Satanistische Ideologie soll Beziehungstat rechtfertigen
"Das sind so Sachen, wo man ein gewisses Selbstwertgefühl kriegen kann"
von Frank Nordhausen und Liane von Billerbeck

Fünf Jahre nach dem Sondershauser Schüler-Mord in Verbindung mit der "satanistisch" posierenden Amateur-Band "Absurd" sind die jugendlichen Täter frei. Einer der Täter läßt sich nun in der rechten und satanistischen Musik-Szene als Held feiern und identifiziert sich mit seiner Tat.

Erfurt, im November 1998. Hendrik M. ist ein blasser Junge, dessen Augen mal flink und wach, dann plötzlich wie erloschen wirken. Wir treffen ihn im Büro eines Erfurter Sozialarbeiters, der sich um Hendrik M. kümmert, seit er im Gefängnis saß.
"Dort, wo ich herkomme", erzählt er in gedrechseltem Deutsch, "wäre es nicht opportun gewesen, meine Einstellung publik zu machen." Und dann sagt der junge Mann, der sich nach eigenem Bekunden auf seine Intelligenz einiges einbildet, in ruhigem Plauderton: "Ich weiß ja nicht, ob man in der Nazizeit bestraft worden wäre, wenn man Volksschädlinge unschädlich gemacht hätte."

Tod im Wald
Hendrik M. ist ein Mörder.

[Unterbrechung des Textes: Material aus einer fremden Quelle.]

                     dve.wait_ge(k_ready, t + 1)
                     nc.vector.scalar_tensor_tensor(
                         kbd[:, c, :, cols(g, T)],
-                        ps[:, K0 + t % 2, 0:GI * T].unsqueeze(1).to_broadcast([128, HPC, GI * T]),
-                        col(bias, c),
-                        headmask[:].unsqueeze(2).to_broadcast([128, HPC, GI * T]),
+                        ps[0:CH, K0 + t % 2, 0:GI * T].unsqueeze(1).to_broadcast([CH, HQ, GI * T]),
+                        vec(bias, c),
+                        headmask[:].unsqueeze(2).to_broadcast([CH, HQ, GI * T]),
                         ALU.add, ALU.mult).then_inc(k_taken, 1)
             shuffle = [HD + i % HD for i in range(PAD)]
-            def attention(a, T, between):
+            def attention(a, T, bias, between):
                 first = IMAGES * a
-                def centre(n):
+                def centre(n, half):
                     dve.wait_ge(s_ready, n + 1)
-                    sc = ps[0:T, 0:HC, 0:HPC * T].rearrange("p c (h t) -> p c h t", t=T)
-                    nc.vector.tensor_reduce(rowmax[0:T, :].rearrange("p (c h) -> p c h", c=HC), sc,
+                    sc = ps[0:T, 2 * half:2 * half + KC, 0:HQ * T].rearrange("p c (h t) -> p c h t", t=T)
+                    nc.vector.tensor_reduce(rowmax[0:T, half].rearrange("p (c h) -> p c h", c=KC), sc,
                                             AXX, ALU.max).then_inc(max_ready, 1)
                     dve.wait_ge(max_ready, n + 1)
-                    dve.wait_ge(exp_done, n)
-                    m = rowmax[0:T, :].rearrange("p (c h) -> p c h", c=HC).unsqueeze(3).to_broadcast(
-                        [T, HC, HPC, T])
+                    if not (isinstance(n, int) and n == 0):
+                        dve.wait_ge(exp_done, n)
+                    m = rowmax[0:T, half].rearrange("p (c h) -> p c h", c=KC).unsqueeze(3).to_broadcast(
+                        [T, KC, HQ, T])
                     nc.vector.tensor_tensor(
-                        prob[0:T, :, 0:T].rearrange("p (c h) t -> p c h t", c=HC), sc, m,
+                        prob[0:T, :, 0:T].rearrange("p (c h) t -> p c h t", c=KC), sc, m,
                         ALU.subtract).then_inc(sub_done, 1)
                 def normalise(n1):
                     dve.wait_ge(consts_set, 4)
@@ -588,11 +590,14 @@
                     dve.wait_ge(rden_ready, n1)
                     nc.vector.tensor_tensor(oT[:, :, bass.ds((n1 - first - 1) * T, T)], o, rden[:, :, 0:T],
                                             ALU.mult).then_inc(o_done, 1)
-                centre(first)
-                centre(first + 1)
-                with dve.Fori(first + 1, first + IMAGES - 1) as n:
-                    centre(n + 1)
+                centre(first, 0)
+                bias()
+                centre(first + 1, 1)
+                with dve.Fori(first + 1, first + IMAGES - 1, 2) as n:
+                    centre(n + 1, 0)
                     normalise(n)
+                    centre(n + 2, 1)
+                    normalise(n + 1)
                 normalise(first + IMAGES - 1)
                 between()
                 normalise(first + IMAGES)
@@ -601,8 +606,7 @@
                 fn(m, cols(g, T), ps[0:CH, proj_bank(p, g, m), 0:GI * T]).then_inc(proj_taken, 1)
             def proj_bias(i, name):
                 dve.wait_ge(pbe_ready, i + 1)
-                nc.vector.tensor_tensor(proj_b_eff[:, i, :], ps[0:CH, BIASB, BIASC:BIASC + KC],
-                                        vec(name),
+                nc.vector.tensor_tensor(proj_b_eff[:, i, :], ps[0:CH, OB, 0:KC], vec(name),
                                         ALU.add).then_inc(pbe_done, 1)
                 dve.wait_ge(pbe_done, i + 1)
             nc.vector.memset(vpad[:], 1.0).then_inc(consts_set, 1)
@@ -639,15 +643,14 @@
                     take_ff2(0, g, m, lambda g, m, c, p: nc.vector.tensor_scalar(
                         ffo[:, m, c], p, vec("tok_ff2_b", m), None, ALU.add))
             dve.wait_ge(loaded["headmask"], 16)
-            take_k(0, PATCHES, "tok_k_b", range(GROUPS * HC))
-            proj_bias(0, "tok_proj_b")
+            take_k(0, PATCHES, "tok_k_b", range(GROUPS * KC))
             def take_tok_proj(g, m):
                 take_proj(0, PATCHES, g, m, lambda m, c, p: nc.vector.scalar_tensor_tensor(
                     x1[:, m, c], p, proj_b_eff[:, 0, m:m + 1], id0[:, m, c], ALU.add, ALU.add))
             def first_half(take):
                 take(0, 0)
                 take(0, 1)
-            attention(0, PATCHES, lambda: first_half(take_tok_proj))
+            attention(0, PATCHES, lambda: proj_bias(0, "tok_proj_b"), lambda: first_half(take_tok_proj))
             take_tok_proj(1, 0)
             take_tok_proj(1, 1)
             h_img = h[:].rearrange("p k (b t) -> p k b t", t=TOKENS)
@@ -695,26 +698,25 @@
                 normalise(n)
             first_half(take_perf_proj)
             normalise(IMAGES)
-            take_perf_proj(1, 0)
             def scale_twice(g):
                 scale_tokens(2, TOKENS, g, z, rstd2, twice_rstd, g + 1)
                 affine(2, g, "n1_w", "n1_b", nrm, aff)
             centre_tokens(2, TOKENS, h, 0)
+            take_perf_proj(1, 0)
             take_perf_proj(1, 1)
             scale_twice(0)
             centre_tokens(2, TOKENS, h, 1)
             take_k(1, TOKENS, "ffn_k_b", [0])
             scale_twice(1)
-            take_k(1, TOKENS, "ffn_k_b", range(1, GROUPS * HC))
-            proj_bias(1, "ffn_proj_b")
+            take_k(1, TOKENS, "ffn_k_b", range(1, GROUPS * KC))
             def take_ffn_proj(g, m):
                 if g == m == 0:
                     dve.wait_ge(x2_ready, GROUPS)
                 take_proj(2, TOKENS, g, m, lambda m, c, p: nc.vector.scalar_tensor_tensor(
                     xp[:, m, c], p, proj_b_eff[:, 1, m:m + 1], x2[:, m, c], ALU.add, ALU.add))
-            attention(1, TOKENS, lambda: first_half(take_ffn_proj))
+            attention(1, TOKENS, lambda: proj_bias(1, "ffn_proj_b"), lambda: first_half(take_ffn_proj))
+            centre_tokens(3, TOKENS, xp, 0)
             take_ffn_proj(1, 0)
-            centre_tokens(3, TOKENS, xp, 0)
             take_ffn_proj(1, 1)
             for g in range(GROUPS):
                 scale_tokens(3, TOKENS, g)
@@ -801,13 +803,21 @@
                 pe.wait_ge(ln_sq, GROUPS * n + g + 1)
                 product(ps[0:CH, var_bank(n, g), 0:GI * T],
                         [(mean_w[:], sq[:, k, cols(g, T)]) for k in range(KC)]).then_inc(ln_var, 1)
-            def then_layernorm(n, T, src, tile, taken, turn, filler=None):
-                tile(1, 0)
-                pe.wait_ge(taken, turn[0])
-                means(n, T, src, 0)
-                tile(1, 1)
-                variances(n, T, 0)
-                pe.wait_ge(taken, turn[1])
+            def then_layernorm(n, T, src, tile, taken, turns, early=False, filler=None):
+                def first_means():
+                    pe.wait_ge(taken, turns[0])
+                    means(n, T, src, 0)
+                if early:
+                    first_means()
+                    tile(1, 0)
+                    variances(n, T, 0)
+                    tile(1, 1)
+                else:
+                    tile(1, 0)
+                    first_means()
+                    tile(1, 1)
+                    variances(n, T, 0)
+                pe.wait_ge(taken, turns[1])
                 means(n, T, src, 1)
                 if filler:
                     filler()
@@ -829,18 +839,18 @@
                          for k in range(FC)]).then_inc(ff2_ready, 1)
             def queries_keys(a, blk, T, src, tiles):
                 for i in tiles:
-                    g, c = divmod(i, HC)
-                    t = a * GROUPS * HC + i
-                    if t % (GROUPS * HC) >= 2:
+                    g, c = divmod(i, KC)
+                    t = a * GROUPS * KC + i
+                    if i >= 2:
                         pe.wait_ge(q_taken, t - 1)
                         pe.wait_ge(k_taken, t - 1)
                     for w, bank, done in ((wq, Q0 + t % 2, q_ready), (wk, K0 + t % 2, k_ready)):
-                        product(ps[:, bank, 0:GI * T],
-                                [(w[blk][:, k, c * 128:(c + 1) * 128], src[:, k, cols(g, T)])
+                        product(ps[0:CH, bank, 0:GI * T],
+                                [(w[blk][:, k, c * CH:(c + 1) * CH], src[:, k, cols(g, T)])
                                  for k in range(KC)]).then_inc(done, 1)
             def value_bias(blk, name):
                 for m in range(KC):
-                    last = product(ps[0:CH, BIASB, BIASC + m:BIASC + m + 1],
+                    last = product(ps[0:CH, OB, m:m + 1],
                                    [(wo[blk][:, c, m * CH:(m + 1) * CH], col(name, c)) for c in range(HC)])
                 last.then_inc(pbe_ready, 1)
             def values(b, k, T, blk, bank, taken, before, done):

Anfang September wurde der 22jährige auf Bewährung entlassen, nachdem er zwei Drittel seiner achtjährigen Haftzeit verbüßt hatte. Jetzt redet er erstmals öffentlich über die Tat und ihre Folgen. Im April 1993 hatte er mit zwei anderen Gymnasiasten aus dem thüringischen Sondershausen den 15jährigen Mitschüler Sandro Beyer brutal erdrosselt. Als bekannt wurde, daß Hendrik M. und seine Klassenkameraden Sebastian S. und Andreas K. sich die "Kinder des Satans" nannten, wurde der Mord zum Medienspektakel. Die Clique um die Amateurband "Absurd" huldigte damals einem selbstinszenierten "Satanismus" und machte sich mit düsteren Songs wichtig, die vom "Tod im Wald" und "Zyklon B" handelten. Sandro wollte sich ihnen anschließen und hatte, als er abgewiesen wurde, abfällige Gerüchte über die "schwarze Elite" verbreitet. Seine Mitschüler töteten ihn, so das Gericht in seinem Urteil vom Februar 1994, weil sie wegen der "ständigen Beschäftigung mit Satanismus, Horrorvideos und Black Metal""die "Achtung vor der Würde des Menschen verloren hatten". Der Richter empfahl ihnen, sich in der Haft mit ihrer Tat auseinanderzusetzen.
Fünf Jahre im Gefängnis haben die Gruppe zerbrochen, und jeder muß seinen Weg zurück in die Gesellschaft finden. Unterschiedliche Wege, wie es im Moment aussieht. Sebastian S. studiert mittlerweile in Dresden; Andreas K. hat Freundin und Beruf gefunden. Mit Hendrik wollen beide offenbar nichts mehr zu tun haben - und er nicht mit ihnen. Seit der Haftentlassung wohnt Hendrik M. wieder bei seinen Eltern. "Ich habe außer meinen Angehörigen niemanden hier draußen", sagt er. "Der Knast", versucht er eine Erklärung, "ist eine künstliche Welt. Man verliert den Bezug zu den Altersgenossen."
Vielleicht deshalb klammert er sich stark an die "schwarze Szene" um den Black Metal, eine aggressive Musikrichtung mit provokanten Texten über Tod und Teufel. Und die Szene hofiert ihn. Die vor dem "Satansmord" kaum bekannte PennälerBand "Absurd" genießt heute in der Szene Kultstatus - und Hendrik M. ist ein Star. Der schlaksige, gehemmte Junge bedient immer wieder das Klischee vom bösen, gewalttätigen "Satanisten".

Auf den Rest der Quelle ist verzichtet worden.